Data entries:
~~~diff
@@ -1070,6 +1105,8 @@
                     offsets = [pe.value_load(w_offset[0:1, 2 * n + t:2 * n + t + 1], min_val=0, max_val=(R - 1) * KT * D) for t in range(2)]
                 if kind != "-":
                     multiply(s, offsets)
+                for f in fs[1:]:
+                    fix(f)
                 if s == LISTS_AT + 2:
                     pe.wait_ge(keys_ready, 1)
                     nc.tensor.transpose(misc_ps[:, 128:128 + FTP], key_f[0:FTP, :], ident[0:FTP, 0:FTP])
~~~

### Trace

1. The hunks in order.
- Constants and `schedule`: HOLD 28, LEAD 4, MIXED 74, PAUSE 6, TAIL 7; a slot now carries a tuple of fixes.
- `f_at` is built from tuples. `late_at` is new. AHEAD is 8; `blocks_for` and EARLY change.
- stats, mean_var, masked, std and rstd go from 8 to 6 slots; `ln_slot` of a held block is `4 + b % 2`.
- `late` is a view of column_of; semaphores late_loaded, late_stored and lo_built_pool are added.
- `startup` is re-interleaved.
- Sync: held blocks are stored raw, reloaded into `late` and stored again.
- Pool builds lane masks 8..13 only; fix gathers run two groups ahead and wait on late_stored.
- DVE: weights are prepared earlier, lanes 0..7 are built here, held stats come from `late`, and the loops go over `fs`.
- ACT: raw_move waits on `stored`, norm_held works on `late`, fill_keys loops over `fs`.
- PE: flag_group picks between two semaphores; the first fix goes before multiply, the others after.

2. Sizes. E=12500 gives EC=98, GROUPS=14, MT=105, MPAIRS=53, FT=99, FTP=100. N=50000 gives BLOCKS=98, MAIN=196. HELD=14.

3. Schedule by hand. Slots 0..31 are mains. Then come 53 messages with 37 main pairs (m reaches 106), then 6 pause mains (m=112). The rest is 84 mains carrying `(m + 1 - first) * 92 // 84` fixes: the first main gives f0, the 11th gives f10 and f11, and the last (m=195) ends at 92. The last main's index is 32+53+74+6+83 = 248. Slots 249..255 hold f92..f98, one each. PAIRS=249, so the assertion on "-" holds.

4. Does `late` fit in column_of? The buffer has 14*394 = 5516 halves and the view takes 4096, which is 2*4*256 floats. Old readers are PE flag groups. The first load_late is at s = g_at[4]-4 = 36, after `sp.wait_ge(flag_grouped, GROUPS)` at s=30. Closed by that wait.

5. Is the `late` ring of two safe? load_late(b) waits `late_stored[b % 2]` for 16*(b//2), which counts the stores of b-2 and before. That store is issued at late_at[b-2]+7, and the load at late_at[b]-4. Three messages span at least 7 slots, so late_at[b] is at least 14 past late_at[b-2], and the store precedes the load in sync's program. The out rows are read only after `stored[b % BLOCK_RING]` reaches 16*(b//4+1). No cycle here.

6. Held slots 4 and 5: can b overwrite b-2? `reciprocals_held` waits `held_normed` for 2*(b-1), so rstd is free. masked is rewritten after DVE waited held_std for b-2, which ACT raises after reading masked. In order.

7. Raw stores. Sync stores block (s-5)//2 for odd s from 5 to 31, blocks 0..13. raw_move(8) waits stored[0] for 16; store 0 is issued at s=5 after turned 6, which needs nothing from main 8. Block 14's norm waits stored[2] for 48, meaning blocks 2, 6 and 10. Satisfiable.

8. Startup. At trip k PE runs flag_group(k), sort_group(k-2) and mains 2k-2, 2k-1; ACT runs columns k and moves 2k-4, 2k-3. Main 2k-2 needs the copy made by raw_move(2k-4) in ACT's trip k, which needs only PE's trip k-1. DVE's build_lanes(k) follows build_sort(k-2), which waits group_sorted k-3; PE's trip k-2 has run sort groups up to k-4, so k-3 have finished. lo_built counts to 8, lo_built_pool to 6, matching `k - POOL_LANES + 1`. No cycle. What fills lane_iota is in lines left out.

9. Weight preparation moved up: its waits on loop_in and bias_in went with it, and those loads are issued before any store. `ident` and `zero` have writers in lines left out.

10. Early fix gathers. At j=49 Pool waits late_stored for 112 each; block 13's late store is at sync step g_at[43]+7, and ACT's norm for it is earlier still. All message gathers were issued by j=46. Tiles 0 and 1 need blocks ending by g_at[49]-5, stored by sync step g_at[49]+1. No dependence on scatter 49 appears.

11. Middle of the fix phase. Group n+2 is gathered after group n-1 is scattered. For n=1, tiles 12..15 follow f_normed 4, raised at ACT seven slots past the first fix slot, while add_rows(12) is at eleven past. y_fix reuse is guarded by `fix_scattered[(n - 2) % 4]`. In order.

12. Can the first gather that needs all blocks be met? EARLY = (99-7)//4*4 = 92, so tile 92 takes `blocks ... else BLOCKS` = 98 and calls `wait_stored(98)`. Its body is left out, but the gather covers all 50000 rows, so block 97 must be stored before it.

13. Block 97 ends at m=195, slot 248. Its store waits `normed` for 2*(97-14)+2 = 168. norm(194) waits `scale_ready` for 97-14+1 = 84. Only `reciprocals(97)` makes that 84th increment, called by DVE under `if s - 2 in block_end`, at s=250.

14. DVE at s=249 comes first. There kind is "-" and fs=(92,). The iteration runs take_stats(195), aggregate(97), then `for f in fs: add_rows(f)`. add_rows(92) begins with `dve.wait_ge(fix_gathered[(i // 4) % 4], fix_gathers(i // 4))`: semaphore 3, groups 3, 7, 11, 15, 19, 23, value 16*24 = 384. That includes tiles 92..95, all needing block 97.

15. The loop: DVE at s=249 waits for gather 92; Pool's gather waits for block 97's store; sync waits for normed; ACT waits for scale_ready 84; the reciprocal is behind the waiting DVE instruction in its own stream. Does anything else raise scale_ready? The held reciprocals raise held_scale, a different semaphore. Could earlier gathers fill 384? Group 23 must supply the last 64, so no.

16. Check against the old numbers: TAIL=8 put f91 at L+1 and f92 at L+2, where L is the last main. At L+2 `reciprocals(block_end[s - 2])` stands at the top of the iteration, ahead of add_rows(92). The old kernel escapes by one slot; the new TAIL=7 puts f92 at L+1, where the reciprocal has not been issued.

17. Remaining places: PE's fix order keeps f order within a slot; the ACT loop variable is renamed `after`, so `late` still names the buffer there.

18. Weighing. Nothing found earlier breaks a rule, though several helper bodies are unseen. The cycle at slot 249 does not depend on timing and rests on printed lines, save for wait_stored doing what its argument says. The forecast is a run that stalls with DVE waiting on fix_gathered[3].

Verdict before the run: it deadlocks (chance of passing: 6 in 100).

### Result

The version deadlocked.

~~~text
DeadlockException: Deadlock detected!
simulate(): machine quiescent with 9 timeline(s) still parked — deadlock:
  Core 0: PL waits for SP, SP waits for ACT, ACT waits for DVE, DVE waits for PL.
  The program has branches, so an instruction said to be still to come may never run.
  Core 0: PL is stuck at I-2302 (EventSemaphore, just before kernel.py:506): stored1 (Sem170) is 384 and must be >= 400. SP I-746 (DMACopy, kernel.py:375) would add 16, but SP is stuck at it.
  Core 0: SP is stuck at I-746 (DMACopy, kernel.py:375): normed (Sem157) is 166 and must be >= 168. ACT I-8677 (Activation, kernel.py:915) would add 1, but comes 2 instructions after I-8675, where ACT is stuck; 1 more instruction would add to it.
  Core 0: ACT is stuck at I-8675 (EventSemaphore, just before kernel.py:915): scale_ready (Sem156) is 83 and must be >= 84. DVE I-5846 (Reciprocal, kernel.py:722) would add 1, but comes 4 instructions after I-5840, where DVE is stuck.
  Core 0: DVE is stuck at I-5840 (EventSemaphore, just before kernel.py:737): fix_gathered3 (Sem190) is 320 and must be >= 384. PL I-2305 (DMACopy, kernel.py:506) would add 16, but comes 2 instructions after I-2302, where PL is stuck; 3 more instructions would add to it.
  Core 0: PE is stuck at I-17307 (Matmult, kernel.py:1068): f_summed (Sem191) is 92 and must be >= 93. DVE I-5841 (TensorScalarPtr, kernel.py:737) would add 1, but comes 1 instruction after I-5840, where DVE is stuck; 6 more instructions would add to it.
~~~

### ACTION ITEM
Gather each line of the records holding the string "takes".

### RESULT FOR THIS TASK
4. Does `late` fit in column_of? The buffer has 14*394 = 5516 halves and the view takes 4096, which is 2*4*256 floats. Old readers are PE flag groups. The first load_late is at s = g_at[4]-4 = 36, after `sp.wait_ge(flag_grouped, GROUPS)` at s=30. Closed by that wait.
12. Can the first gather that needs all blocks be met? EARLY = (99-7)//4*4 = 92, so tile 92 takes `blocks ... else BLOCKS` = 98 and calls `wait_stored(98)`. Its body is left out, but the gather covers all 50000 rows, so block 97 must be stored before it.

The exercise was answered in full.